Comment 4 Matthias Clasen 2021-04-28 18:41:14 UTC
> 2. The GNOME font selector is usually more correct, but also suffers from attempts to make things up instead of relying on Opentype face names, making a mess more often than not (but less often that LibreOffice). Also it does not understand font faces split over multiple files.

The gnome font selector is not in the business of understanding how font faces are split over files. It shows the fonts that fontconfig tells us about

Comment 5 Nicolas Mailhot 2021-04-28 20:00:27 UTC
Exactly, it has no business of understanding how font faces are split over files, it should display one entry per face detected by fontconfig, and let fontconfig handle the assembling, instead of duplicating entries for the same face when it is split over multiple files.
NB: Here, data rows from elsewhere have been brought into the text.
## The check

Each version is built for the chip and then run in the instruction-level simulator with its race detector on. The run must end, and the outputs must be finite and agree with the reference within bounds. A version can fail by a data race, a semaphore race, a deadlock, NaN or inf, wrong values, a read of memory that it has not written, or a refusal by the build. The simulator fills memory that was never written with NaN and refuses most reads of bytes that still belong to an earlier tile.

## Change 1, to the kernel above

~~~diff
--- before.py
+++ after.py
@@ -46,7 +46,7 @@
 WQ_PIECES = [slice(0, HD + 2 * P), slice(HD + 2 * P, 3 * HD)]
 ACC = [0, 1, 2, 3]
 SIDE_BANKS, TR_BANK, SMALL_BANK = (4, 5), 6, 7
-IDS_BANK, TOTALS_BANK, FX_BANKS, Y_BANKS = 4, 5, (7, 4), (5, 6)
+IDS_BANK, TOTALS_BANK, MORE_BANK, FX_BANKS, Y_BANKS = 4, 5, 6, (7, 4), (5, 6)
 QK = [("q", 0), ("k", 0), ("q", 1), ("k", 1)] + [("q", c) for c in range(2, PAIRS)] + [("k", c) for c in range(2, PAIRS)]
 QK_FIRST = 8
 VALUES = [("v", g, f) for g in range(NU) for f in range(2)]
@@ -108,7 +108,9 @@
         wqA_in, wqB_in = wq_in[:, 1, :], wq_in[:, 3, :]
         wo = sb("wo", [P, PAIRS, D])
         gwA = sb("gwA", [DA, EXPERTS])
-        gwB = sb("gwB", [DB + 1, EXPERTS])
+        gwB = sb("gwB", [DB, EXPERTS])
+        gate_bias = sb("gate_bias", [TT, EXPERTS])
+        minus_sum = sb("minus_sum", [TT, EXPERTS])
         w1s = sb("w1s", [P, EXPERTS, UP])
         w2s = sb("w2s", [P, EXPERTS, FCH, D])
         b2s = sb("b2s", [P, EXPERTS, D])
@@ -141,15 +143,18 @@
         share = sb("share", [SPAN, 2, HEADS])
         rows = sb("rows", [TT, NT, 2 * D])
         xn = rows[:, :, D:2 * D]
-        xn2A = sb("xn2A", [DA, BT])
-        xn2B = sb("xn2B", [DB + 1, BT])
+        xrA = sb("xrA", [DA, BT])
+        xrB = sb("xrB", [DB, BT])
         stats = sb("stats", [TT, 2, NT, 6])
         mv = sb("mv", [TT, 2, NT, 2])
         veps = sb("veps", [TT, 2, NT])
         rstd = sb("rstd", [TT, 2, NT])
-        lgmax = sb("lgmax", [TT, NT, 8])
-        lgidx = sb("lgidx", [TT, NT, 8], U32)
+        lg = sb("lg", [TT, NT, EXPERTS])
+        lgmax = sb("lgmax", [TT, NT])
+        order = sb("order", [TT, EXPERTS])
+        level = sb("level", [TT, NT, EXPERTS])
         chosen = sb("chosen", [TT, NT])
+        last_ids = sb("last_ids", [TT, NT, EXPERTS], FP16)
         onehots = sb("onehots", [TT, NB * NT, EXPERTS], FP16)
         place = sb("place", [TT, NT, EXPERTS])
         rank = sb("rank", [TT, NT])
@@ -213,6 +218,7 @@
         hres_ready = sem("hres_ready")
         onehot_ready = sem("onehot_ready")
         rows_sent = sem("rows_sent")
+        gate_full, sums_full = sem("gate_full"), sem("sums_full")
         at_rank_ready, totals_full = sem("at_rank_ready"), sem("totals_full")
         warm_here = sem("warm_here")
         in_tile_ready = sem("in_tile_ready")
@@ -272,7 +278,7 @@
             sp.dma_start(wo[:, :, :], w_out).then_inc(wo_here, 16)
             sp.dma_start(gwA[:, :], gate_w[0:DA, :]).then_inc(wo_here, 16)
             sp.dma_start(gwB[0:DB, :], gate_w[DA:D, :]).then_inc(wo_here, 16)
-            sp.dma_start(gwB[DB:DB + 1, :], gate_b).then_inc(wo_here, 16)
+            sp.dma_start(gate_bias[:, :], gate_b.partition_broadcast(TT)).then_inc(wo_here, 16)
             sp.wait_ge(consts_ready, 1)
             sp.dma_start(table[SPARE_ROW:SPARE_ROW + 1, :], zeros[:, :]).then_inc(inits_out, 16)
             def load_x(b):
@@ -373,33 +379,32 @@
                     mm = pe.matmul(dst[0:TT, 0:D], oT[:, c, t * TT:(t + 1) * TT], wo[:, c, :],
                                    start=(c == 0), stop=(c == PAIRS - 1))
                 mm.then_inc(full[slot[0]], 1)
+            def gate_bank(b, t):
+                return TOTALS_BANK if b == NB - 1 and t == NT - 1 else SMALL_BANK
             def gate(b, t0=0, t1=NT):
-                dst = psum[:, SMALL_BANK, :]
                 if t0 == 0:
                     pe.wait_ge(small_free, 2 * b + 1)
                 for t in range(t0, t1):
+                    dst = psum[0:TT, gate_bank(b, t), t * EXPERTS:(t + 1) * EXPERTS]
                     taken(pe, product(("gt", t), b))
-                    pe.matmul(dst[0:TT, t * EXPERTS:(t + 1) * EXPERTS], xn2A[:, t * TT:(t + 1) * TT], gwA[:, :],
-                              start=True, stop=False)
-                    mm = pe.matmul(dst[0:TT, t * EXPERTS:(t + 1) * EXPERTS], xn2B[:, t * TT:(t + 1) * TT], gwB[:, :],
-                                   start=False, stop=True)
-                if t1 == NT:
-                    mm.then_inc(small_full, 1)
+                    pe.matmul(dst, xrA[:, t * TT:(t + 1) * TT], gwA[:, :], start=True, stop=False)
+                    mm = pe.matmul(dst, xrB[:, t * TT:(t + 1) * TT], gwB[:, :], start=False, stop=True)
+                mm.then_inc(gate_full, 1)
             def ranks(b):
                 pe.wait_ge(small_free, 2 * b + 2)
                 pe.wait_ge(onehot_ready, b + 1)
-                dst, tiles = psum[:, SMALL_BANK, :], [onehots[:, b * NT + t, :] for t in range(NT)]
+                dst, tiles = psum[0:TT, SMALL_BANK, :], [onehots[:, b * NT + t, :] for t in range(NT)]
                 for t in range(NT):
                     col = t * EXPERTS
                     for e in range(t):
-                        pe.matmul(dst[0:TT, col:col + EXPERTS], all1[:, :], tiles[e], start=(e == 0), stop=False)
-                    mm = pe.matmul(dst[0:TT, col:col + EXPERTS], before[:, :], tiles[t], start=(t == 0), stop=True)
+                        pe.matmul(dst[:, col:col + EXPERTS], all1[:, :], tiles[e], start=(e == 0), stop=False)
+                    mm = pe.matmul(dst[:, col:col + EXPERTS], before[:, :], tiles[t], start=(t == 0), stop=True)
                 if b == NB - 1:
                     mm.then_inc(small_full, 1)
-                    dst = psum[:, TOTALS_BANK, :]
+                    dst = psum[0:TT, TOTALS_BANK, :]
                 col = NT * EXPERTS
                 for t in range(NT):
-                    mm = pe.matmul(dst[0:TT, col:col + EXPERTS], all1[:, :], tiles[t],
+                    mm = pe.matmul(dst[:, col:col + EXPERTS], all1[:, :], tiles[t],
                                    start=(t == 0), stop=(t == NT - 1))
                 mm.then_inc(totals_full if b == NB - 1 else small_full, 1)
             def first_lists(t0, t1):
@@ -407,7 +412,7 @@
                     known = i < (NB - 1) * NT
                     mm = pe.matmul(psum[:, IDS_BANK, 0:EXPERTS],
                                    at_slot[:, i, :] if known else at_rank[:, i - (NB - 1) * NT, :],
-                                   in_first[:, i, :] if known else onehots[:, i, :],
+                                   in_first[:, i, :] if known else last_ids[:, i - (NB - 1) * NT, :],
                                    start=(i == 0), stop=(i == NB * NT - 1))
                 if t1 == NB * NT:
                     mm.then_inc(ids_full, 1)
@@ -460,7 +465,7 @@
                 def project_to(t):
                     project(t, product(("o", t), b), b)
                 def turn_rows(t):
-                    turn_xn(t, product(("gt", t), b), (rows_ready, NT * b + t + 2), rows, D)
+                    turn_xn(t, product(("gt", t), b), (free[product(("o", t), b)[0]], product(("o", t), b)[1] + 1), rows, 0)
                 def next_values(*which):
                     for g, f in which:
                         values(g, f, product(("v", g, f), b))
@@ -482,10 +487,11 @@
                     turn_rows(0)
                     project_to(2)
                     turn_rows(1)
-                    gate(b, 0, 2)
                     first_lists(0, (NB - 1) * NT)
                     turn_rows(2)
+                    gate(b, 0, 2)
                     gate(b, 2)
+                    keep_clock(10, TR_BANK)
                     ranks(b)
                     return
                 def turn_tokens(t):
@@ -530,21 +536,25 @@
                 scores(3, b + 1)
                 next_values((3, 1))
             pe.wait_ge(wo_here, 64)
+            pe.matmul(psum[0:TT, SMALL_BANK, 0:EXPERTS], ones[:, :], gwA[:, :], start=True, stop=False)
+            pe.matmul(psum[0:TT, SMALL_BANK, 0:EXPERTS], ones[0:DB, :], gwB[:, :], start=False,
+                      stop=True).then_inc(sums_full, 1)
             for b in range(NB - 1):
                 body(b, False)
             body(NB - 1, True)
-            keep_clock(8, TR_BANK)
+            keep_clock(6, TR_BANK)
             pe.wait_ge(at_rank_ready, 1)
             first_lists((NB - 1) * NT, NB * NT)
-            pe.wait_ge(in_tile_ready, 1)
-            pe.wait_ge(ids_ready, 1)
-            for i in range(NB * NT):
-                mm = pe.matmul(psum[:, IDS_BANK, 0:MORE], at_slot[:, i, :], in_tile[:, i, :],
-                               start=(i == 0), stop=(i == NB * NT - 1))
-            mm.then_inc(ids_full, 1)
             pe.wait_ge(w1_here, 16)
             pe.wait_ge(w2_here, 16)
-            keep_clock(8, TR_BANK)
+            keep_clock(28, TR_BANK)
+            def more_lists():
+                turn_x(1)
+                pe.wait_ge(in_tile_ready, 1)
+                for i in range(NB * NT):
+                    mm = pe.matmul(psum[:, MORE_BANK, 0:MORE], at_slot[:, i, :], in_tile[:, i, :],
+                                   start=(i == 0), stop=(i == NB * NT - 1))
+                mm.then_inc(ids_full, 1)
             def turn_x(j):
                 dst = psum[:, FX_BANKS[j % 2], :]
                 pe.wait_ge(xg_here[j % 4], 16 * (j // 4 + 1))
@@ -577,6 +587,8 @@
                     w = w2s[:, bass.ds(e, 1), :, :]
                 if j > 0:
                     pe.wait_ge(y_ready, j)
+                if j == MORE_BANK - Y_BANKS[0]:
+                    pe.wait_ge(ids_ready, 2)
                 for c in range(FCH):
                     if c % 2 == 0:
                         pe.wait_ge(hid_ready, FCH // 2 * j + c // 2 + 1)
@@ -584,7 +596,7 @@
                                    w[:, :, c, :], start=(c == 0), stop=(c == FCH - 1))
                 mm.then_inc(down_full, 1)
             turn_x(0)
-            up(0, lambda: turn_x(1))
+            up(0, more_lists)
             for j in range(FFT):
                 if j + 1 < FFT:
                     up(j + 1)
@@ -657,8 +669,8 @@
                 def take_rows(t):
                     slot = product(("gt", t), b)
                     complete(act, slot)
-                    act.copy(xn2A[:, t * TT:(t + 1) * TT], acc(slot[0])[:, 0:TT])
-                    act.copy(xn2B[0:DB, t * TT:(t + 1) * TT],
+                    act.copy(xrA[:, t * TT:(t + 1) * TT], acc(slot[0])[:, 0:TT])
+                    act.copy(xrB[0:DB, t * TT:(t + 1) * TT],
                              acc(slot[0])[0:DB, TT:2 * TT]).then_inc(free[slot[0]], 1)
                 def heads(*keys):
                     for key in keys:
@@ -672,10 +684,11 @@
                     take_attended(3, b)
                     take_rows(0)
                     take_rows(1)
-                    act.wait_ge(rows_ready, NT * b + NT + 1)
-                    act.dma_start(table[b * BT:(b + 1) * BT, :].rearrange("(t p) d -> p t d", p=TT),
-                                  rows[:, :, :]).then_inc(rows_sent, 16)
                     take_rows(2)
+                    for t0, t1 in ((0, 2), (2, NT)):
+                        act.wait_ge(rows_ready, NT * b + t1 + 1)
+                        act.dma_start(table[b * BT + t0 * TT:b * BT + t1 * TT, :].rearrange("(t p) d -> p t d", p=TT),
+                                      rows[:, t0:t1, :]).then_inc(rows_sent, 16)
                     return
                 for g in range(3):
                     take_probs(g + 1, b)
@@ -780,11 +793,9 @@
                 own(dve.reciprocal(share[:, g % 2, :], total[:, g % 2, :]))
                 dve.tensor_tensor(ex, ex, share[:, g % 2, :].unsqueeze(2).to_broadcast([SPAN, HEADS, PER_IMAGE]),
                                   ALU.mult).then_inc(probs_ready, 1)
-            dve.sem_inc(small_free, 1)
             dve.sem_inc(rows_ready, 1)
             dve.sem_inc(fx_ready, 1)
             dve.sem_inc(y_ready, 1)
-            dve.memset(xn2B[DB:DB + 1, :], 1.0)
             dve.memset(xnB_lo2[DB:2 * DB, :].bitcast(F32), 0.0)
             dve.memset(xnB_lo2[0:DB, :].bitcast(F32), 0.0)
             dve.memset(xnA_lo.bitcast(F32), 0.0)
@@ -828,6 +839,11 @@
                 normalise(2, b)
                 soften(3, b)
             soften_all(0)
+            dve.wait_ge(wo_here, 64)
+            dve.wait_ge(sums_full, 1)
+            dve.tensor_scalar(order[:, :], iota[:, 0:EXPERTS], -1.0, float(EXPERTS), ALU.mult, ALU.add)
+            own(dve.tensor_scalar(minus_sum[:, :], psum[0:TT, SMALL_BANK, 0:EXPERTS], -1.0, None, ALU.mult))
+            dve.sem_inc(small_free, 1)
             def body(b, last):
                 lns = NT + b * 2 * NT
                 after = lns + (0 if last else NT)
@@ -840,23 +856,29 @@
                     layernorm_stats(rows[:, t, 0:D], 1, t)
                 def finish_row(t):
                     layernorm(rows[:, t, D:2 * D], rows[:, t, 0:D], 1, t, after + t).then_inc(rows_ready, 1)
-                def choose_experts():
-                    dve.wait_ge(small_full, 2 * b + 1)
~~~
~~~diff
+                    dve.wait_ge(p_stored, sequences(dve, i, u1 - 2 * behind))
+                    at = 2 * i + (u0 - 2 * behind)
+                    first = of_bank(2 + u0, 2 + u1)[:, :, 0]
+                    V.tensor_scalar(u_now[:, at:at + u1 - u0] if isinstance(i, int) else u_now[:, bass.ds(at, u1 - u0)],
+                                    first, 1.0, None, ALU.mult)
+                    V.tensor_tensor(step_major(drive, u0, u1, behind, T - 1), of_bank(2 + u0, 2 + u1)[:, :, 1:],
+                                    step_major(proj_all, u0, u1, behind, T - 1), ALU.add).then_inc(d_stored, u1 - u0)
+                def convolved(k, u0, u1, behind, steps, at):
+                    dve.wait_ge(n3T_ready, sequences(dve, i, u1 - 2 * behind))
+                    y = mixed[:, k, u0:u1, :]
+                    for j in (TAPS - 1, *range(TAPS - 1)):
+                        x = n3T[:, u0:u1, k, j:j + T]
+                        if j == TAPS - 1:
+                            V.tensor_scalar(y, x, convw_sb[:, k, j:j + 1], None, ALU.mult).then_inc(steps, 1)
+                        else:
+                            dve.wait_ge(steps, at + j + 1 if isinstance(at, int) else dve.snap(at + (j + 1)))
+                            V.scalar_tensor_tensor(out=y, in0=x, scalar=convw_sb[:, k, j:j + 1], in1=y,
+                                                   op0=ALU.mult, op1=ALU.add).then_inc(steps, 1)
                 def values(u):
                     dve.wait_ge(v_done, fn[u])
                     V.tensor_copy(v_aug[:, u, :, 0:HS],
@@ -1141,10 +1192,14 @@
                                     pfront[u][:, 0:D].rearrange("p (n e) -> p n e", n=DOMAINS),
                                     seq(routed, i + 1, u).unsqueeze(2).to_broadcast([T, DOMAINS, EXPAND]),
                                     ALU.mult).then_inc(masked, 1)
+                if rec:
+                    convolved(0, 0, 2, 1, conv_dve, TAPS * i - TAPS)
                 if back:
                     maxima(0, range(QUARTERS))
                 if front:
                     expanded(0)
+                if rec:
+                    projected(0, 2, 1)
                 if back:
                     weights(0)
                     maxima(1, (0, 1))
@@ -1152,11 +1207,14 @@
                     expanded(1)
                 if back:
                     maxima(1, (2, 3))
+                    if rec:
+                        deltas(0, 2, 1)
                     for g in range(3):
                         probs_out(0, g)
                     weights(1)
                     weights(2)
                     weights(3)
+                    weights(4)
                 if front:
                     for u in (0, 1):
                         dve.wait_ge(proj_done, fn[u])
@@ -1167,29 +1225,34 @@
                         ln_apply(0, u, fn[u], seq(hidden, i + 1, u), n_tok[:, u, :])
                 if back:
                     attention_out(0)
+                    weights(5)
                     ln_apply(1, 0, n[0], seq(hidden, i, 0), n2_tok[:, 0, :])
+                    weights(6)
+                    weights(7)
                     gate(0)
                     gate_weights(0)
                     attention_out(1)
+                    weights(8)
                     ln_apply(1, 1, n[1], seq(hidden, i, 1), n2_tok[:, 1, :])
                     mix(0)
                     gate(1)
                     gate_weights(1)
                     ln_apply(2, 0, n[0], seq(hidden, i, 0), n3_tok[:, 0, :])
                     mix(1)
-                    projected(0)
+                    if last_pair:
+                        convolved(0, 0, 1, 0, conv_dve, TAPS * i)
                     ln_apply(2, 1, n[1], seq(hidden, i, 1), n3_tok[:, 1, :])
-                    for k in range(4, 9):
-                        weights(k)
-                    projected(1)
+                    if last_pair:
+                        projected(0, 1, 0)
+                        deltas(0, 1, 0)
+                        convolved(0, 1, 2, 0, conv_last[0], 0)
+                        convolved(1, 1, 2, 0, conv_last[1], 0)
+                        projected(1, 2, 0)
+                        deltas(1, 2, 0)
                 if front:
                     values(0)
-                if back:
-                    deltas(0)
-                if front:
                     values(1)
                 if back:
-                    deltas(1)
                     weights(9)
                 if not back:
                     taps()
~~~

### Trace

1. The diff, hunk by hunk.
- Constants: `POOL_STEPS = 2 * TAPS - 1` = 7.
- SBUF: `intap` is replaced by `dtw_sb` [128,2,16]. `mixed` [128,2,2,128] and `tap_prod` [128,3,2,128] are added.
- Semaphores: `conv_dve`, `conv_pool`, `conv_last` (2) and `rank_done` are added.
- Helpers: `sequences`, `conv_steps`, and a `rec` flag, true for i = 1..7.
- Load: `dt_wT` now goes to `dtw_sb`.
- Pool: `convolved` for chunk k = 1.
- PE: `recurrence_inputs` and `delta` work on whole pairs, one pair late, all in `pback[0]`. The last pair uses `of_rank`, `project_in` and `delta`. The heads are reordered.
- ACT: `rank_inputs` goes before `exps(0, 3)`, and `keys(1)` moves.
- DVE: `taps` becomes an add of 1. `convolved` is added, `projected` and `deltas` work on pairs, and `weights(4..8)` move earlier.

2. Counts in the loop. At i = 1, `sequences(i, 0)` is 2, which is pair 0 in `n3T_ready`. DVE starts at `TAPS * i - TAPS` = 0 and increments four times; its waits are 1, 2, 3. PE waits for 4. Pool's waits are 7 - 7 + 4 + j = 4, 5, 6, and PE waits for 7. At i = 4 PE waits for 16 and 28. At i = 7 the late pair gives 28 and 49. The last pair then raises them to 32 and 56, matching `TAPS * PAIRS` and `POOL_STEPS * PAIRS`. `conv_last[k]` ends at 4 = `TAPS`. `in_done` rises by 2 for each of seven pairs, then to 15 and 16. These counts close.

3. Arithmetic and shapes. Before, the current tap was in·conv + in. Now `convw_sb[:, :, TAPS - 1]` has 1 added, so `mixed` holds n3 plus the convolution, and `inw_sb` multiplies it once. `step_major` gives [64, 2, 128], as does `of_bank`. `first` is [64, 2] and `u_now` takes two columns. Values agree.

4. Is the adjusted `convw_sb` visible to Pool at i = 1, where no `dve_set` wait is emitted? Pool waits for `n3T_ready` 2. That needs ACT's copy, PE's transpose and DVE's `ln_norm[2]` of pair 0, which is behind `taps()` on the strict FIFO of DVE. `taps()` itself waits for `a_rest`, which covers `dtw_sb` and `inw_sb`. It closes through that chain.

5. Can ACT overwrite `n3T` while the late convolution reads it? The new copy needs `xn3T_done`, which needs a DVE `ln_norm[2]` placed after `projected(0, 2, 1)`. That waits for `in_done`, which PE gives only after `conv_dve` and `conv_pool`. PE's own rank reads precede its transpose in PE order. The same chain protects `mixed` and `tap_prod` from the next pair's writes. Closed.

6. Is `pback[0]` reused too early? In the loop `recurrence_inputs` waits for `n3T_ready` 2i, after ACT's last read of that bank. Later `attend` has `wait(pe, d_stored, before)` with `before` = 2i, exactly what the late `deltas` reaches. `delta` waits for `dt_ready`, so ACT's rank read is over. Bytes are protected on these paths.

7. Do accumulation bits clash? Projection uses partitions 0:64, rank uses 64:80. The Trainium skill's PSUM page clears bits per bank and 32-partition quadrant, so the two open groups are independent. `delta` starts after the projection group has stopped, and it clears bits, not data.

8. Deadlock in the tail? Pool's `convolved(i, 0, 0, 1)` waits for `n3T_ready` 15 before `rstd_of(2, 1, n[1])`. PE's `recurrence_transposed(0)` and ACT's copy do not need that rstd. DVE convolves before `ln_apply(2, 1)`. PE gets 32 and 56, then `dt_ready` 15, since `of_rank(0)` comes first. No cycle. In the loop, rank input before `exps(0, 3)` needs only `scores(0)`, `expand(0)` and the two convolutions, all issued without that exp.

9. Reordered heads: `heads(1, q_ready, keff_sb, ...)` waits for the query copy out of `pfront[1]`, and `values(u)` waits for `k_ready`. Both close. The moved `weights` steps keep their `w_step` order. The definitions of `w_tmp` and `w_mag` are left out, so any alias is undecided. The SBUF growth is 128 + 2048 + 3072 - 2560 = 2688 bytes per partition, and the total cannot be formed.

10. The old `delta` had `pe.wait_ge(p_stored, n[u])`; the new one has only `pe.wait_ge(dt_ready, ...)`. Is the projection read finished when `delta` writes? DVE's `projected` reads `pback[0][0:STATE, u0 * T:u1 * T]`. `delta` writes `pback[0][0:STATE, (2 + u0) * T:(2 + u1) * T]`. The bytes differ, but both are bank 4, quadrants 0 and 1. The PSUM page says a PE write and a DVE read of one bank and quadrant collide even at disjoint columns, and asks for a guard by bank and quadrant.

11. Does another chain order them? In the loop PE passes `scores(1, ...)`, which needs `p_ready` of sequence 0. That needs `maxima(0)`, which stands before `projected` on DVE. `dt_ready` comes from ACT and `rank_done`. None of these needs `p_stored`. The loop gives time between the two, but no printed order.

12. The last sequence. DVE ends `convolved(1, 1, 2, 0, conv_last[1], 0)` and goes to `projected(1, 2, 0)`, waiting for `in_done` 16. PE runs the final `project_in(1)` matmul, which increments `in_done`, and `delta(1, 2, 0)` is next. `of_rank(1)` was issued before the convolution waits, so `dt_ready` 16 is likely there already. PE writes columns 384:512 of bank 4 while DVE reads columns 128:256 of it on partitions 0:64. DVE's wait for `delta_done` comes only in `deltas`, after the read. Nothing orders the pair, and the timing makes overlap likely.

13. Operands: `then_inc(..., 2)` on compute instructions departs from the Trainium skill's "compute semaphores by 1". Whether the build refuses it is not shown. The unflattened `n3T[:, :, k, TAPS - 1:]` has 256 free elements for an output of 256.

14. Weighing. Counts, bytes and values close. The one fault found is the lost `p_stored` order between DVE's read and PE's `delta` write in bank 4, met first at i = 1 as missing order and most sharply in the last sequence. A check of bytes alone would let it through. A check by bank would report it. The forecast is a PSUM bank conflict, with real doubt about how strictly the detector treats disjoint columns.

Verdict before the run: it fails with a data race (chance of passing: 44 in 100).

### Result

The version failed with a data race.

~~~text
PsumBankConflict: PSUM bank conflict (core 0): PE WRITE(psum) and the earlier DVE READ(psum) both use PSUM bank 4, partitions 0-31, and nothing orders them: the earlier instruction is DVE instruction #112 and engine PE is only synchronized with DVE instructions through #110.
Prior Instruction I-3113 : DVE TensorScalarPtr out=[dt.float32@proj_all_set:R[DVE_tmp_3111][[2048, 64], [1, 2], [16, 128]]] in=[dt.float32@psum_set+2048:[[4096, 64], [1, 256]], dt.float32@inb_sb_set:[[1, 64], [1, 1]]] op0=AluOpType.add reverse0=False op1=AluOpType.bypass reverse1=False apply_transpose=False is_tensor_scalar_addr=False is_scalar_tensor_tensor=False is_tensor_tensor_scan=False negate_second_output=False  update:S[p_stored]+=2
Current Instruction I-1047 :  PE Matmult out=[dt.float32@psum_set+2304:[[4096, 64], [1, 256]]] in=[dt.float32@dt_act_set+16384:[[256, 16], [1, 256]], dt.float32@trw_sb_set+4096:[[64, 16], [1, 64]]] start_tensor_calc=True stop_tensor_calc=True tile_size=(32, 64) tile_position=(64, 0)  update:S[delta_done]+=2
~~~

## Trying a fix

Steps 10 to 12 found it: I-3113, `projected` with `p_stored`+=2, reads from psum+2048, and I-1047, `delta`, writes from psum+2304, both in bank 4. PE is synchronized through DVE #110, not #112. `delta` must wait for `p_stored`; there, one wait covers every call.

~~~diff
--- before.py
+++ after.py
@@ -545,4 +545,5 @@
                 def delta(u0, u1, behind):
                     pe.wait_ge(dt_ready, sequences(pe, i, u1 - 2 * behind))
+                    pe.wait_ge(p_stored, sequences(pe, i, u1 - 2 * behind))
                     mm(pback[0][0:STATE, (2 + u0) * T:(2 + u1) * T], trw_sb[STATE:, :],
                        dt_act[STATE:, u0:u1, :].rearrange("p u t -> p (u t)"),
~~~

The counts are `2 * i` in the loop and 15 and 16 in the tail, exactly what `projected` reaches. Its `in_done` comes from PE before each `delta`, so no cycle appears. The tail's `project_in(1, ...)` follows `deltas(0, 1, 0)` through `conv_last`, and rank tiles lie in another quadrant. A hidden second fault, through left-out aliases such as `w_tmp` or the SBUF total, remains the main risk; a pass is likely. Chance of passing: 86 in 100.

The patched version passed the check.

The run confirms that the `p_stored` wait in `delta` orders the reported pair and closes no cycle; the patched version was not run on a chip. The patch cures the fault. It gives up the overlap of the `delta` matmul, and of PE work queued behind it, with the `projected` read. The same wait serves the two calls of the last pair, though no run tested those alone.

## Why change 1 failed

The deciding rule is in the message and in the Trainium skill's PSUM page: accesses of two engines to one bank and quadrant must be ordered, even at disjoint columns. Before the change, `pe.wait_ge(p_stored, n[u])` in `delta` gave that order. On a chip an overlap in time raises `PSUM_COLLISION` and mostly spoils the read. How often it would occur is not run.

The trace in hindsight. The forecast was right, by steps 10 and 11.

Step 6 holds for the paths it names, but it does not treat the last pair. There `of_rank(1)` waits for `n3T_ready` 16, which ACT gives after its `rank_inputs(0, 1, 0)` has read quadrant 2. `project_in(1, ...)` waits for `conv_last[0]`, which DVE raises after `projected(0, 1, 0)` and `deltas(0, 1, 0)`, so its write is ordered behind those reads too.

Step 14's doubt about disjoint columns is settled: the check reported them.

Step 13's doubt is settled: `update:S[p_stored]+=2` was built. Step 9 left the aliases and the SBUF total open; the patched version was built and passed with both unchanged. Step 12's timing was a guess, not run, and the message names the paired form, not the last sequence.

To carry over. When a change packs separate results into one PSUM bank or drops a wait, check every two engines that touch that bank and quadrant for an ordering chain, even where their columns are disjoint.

Comment 6 davidtomasi 2021-04-29 17:14:06 UTC
https://www.clinicaderecuperacao.net.br/

Comment 7 Ben Cotton 2021-08-10 13:00:02 UTC
This bug appears to have been reported against 'rawhide' during the Fedora 35 development cycle.
Changing version to 35.

Comment 8 Ben Cotton 2022-11-29 16:56:04 UTC
This message is a reminder that Fedora Linux 35 is nearing its end of life.
Fedora will stop maintaining and issuing updates for Fedora Linux 35 on 2022-12-13.
It is Fedora's policy to close all bug reports from releases that are no longer
maintained. At that time this bug will be closed as EOL if it remains open with a
'version' of '35'.

Package Maintainer: If you wish for this bug to remain open because you
plan to fix it in a currently maintained version, change the 'version' 
to a later Fedora Linux version.

Thank you for reporting this issue and we are sorry that we were not 
able to fix it before Fedora Linux 35 is end of life. If you would still like 
to see this bug fixed and are able to reproduce it against a later version 
of Fedora Linux, you are encouraged to change the 'version' to a later version
prior to this bug being closed.

Comment 9 Akira TAGOH 2022-12-08 06:48:16 UTC
You could work around if you write some fontconfig config to modify family/style to drop extra names and keep "Neo Sans Intel" only in family and proper names in style. but it can't be done automatically. this is a known task in upstream and we don't want to keep track of this here.